The end-user experience needs to be top-of-mind in all third-party service decisions

In general, websites should keep third-party services to a minimum. Organizations always need to ask themselves before adding a third-party service, if the added feature/functionality is worth the potential increase in overall vulnerability and lost conversions. In this vein, there needs to be constant communication between performance monitoring teams, and the teams who request and depend on these third-party services. This is the key to making the smartest decisions that will protect and promote revenues above all else.

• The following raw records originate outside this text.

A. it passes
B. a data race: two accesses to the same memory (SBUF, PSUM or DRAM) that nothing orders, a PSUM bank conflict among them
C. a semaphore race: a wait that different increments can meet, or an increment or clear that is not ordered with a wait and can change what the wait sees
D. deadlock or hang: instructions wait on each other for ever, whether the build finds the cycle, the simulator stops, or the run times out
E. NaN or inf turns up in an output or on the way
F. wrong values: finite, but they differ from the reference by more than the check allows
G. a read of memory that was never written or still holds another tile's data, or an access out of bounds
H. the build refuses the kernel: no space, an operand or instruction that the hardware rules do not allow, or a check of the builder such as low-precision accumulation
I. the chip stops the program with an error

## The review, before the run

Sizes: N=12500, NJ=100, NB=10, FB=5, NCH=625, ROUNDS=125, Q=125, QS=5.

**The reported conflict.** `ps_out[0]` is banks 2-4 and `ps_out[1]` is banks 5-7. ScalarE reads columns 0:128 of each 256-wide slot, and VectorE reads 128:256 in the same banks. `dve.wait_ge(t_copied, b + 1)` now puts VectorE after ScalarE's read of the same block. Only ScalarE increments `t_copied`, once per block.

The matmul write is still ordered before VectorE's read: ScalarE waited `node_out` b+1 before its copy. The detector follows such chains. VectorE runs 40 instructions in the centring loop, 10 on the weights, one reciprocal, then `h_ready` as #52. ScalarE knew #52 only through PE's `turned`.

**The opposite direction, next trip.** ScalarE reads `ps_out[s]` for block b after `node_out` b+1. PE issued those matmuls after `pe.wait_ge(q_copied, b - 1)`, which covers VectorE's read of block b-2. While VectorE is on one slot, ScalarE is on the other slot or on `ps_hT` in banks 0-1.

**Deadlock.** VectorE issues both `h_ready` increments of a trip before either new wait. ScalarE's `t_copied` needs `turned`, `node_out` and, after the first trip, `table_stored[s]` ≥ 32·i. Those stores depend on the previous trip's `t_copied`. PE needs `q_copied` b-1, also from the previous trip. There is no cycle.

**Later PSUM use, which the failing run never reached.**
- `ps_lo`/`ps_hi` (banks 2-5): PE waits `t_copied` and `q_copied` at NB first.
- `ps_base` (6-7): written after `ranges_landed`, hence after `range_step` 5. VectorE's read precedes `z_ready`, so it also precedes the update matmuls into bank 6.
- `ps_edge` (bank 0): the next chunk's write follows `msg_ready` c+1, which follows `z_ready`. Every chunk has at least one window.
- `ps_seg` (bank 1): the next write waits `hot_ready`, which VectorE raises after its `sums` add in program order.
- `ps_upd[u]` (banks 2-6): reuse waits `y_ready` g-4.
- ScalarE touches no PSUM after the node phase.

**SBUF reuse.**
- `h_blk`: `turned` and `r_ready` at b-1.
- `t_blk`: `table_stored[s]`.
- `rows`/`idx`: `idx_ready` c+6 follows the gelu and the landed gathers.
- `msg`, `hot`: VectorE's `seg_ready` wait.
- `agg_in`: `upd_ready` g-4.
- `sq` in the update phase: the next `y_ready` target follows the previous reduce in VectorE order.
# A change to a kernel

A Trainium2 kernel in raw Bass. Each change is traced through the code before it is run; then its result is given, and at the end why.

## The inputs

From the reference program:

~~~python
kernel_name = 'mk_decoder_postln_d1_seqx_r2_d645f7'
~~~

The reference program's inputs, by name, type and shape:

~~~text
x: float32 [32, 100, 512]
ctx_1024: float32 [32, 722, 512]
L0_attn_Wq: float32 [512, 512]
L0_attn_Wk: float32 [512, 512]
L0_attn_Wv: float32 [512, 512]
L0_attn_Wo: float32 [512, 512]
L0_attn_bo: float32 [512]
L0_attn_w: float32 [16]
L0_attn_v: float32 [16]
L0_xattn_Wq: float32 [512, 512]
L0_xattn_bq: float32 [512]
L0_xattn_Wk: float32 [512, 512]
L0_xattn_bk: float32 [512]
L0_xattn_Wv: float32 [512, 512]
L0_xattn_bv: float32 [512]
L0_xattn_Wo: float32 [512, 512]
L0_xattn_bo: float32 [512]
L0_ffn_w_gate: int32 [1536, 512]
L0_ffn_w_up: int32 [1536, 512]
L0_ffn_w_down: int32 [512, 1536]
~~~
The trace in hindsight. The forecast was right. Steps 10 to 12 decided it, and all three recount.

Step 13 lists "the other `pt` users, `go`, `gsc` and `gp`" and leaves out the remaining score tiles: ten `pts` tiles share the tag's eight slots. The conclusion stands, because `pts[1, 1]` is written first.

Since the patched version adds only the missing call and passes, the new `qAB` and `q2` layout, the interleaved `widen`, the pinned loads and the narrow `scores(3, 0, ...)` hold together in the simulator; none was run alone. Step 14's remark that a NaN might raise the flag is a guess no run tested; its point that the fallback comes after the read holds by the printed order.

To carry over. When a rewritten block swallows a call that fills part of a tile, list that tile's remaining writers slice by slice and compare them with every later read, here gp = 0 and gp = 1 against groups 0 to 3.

Additionally, when a third-party service is implemented, there are certain design steps organizations can take to proactively reduce risk exposure. For example, by understanding the load order of elements on a site and making sure third-party services and applications are on the bottom, organizations can protect and enhance perceived customer load time, even when a third-party service does suddenly go awry.

As a final note here, to ensure better performance for feature-rich websites and applications, many organizations rely on content delivery networks (CDNs) strategically located in key geographies. Ironically, CDNs represent another third-party service and another potential point of failure, especially since they're likely serving multiple customers experiencing "flash" traffic events. Here, again, measuring performance from the true end-user perspective on the other side of a CDN, is critical to protecting and maximizing these investments. 

Leverage industry resources

Free services such as Outage Analyzer can identify third-party service outages and the corresponding regional impacts (see image). For example, around the 2013 holiday season, Outage Analyzer identified one third-party outage that impacted hundreds of domains. Services like this may not prevent major outages from happening, but they can help organizations at least see when a widespread performance issue is not their own, and give them a head start in putting contingency plans into place and communicating proactively with customers.

Prepare for the unexpected

Kaifu Lee, Google's former China head, recently wrote: "To have a chance in China, the American company must empower the local team to be responsive, autonomous, localized and ready for combat." Indeed, the Chinese market is huge, tough and hypercompetitive, and the recent outage likely left many global companies feeling as if their hands were tied. The lax reaction by the international media only served to downplay the significance of the event to those beyond China's physical borders. But make no mistake, the hit to revenues and brand to companies around the world was huge. 

To a certain extent, major Web events like the one that just happened in China are unavoidable. But the fact is, it's just one more example of the little "Internet storms" that are brewing all the time, and the subsequent impact on modern websites. Fortunately, this impact can be anticipated, contained and minimized with the right approaches. As Kaifu Lee implies, organizations must be prepared for the unexpected and refuse to cede ultimate responsibility for their website success, wherever they may be doing business.

Heiko Specht is a technology expert at the Compuware APM Center of Excellence.